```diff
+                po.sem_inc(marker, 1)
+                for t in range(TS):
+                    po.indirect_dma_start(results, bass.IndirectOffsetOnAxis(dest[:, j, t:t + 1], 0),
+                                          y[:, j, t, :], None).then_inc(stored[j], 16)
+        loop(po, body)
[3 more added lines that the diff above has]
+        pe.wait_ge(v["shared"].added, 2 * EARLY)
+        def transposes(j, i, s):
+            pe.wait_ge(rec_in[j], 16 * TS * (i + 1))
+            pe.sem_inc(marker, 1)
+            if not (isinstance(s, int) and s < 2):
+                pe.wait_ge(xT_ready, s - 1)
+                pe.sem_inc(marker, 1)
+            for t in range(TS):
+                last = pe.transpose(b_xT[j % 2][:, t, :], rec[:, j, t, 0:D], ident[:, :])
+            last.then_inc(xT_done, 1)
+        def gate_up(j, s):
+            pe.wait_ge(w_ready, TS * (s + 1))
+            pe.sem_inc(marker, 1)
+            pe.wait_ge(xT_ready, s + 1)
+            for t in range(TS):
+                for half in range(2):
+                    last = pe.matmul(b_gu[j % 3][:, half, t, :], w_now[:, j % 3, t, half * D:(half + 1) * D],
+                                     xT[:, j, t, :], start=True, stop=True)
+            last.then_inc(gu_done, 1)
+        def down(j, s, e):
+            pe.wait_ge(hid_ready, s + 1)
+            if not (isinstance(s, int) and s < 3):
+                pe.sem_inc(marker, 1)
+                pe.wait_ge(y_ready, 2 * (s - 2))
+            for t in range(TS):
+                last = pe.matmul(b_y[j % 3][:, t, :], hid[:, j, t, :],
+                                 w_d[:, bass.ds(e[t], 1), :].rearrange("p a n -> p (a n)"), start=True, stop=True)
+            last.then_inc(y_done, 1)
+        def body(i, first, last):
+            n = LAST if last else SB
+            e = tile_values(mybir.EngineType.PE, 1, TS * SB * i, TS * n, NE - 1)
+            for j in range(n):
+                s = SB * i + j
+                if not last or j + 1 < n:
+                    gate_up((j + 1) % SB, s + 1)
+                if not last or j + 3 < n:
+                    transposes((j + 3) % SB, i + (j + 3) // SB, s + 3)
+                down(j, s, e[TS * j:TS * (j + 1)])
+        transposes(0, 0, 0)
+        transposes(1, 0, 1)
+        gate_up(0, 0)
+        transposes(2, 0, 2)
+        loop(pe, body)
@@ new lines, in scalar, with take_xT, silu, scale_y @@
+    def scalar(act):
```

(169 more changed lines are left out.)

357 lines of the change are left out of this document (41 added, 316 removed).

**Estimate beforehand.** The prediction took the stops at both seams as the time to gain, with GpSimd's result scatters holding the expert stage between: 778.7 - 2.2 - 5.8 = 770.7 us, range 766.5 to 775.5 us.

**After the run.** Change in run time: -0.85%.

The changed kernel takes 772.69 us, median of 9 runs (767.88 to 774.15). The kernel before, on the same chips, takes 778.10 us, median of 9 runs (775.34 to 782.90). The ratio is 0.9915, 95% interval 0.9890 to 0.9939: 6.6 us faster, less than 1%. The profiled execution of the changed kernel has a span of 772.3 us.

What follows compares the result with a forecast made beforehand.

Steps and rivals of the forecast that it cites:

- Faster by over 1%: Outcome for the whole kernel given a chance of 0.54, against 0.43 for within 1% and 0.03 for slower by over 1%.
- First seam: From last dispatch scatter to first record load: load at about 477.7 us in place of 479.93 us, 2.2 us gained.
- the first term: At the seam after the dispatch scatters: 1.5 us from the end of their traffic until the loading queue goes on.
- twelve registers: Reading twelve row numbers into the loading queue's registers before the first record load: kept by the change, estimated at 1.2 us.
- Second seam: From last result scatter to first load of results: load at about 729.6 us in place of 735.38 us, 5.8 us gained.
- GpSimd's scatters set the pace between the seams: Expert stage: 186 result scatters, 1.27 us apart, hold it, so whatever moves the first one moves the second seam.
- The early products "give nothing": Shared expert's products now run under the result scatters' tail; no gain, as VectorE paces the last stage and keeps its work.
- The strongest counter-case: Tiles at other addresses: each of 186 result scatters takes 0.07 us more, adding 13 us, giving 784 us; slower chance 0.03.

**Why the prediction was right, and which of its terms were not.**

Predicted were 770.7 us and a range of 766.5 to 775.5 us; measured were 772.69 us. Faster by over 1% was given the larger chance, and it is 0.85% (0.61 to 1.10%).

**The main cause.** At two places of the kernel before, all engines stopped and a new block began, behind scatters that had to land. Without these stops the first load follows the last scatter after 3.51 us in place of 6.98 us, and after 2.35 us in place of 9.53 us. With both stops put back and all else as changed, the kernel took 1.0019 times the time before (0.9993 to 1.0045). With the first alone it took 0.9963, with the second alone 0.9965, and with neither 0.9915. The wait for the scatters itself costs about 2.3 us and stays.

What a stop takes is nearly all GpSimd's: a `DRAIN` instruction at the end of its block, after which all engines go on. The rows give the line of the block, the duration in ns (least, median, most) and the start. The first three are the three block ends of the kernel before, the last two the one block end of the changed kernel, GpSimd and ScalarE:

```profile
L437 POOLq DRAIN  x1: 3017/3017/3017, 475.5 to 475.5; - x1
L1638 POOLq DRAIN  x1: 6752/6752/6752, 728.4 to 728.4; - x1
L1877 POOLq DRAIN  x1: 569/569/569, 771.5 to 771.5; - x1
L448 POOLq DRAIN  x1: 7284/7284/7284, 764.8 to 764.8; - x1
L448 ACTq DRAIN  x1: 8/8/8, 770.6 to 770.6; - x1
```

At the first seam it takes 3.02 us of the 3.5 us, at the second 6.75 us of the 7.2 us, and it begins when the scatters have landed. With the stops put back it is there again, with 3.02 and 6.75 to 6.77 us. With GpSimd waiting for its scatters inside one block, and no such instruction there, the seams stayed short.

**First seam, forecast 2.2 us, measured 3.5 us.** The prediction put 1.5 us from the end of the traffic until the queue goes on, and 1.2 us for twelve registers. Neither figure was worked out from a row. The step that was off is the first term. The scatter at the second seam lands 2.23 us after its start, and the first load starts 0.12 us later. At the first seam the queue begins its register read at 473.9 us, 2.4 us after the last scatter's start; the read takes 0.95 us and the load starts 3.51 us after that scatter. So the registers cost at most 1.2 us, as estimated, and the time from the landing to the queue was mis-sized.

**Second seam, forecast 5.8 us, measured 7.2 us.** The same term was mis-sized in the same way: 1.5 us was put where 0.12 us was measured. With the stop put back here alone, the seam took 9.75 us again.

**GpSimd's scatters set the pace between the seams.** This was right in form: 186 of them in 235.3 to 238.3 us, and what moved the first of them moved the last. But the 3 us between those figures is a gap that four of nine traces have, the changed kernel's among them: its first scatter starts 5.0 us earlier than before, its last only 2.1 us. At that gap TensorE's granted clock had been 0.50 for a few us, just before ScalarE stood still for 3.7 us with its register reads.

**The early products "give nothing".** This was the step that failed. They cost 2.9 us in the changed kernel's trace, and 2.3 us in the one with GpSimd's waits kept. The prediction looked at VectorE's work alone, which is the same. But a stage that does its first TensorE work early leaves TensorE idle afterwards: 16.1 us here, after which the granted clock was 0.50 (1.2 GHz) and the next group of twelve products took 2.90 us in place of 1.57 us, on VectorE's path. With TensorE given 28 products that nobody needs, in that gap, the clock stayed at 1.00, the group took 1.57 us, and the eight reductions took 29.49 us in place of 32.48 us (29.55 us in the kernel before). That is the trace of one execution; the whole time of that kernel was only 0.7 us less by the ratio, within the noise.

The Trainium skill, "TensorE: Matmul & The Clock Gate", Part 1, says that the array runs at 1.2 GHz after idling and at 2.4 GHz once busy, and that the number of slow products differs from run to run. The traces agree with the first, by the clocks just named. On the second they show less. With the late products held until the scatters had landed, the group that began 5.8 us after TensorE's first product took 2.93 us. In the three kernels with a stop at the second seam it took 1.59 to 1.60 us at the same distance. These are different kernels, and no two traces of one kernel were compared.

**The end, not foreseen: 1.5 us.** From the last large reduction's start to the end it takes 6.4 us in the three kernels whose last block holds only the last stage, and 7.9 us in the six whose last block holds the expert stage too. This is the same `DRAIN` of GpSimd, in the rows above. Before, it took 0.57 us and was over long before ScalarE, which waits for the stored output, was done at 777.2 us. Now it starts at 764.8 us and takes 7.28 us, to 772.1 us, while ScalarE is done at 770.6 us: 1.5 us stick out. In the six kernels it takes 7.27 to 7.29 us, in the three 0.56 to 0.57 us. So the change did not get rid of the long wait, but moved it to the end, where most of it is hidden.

▶ **Task item**
Reproduce the lines of the entries above from the one with "- GpSimd's scatters" to the one with "Predicted were 770.7", both included, exactly and without any other line.

▶ **Result of the exercise**
- GpSimd's scatters set the pace between the seams: Expert stage: 186 result scatters, 1.27 us apart, hold it, so whatever moves the first one moves the second seam.
- The early products "give nothing": Shared expert's products now run under the result scatters' tail; no gain, as VectorE paces the last stage and keeps its work.
- The strongest counter-case: Tiles at other addresses: each of 186 result scatters takes 0.07 us more, adding 13 us, giving 784 us; slower chance 0.03.

**Why the prediction was right, and which of its terms were not.**

Predicted were 770.7 us and a range of 766.5 to 775.5 us; measured were 772.69 us. Faster by over 1% was given the larger chance, and it is 0.85% (0.61 to 1.10%).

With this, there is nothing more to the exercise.